**Goal of the exercise**
A single number is the expected answer: the count of lines in the records below that contain "written".

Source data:
=-=-=

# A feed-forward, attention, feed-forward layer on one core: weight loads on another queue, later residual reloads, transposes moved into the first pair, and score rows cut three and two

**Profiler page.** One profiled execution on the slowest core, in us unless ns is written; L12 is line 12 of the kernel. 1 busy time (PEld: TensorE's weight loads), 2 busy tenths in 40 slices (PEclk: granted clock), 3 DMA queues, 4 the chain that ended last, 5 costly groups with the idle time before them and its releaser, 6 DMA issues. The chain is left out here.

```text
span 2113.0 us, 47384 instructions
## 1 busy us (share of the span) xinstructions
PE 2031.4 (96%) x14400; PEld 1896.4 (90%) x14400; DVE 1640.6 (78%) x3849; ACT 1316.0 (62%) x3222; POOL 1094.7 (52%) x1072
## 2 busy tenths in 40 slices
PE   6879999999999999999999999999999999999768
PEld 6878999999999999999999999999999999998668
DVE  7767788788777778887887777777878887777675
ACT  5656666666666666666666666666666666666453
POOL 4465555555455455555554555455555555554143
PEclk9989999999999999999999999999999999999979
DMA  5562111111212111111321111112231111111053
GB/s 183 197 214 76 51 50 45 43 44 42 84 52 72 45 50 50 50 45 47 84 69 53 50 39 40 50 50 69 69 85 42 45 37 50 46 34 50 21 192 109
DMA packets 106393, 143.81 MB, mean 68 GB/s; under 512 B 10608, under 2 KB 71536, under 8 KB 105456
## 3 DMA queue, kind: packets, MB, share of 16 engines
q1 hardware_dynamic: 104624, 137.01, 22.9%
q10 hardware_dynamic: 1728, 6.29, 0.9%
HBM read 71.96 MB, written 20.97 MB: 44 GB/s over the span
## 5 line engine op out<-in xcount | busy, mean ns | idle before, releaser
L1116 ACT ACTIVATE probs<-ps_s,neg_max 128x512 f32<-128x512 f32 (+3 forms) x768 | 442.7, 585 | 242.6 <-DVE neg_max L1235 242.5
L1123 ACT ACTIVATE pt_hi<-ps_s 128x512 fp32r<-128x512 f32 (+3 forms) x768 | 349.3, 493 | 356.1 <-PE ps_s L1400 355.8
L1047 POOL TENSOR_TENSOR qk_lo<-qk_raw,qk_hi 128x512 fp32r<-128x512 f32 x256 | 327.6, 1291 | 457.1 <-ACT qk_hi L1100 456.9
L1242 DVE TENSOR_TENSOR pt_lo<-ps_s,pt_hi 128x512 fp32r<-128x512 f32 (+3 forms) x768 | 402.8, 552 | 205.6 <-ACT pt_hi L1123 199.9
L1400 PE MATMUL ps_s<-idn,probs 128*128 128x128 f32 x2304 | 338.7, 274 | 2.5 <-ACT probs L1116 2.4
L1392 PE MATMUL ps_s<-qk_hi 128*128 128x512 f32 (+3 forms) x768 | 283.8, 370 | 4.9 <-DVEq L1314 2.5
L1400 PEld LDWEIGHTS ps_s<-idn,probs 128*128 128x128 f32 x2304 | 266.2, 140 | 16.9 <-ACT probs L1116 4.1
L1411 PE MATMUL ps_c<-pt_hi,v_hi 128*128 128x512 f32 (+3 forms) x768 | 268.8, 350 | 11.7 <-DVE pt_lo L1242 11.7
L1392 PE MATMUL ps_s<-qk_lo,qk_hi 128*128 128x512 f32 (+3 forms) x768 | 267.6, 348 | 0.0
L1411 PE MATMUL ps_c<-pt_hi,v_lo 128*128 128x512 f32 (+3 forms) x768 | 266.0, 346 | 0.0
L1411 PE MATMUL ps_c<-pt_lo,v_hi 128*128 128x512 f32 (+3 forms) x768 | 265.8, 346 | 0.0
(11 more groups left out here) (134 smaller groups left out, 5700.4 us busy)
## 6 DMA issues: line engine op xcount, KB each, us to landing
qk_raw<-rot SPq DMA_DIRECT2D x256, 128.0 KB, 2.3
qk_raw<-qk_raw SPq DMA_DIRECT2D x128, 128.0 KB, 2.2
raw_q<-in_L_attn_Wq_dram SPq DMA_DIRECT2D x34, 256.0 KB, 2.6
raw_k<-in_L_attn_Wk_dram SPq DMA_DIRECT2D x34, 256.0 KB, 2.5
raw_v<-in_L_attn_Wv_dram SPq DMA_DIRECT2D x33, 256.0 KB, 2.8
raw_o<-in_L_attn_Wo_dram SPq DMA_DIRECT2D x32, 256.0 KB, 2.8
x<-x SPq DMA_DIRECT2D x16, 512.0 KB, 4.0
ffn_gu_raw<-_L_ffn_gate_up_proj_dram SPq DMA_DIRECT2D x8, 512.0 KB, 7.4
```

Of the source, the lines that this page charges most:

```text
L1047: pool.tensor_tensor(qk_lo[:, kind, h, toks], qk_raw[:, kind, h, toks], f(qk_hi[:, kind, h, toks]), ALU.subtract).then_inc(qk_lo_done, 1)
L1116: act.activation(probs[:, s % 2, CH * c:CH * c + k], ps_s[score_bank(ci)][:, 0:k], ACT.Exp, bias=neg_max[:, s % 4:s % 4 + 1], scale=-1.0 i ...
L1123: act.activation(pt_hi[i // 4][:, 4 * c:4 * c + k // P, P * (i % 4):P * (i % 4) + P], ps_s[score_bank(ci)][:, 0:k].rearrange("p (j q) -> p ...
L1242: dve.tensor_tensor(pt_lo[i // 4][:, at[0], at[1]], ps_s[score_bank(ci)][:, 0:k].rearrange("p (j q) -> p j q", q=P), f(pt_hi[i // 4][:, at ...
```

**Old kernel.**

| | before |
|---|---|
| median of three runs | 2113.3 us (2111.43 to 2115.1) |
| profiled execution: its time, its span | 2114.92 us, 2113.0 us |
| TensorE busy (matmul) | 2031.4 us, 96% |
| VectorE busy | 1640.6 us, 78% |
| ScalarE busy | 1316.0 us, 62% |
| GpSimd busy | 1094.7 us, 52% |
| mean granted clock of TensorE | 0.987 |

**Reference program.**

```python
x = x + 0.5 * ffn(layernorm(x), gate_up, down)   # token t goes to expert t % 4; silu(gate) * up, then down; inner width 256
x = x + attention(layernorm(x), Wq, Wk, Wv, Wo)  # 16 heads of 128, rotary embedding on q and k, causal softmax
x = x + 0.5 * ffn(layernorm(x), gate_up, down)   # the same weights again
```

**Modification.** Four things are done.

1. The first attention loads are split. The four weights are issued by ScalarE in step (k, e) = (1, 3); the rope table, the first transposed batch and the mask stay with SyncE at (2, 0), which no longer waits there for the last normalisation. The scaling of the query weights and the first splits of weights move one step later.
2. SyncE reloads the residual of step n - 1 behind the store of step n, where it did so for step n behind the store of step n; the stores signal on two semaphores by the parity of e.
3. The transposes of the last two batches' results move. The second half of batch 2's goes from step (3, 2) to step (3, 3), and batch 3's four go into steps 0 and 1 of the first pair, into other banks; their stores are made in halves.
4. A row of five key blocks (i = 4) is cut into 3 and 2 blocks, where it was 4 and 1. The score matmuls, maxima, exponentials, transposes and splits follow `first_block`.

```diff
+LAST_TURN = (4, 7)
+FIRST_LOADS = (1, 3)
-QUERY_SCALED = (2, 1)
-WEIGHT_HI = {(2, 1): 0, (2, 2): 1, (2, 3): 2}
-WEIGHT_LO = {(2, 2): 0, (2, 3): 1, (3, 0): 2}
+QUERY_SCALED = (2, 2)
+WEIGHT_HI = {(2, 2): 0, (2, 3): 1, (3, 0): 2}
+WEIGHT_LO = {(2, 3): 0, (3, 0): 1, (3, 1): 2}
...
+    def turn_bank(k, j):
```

=-=-=

**Result of this task**
2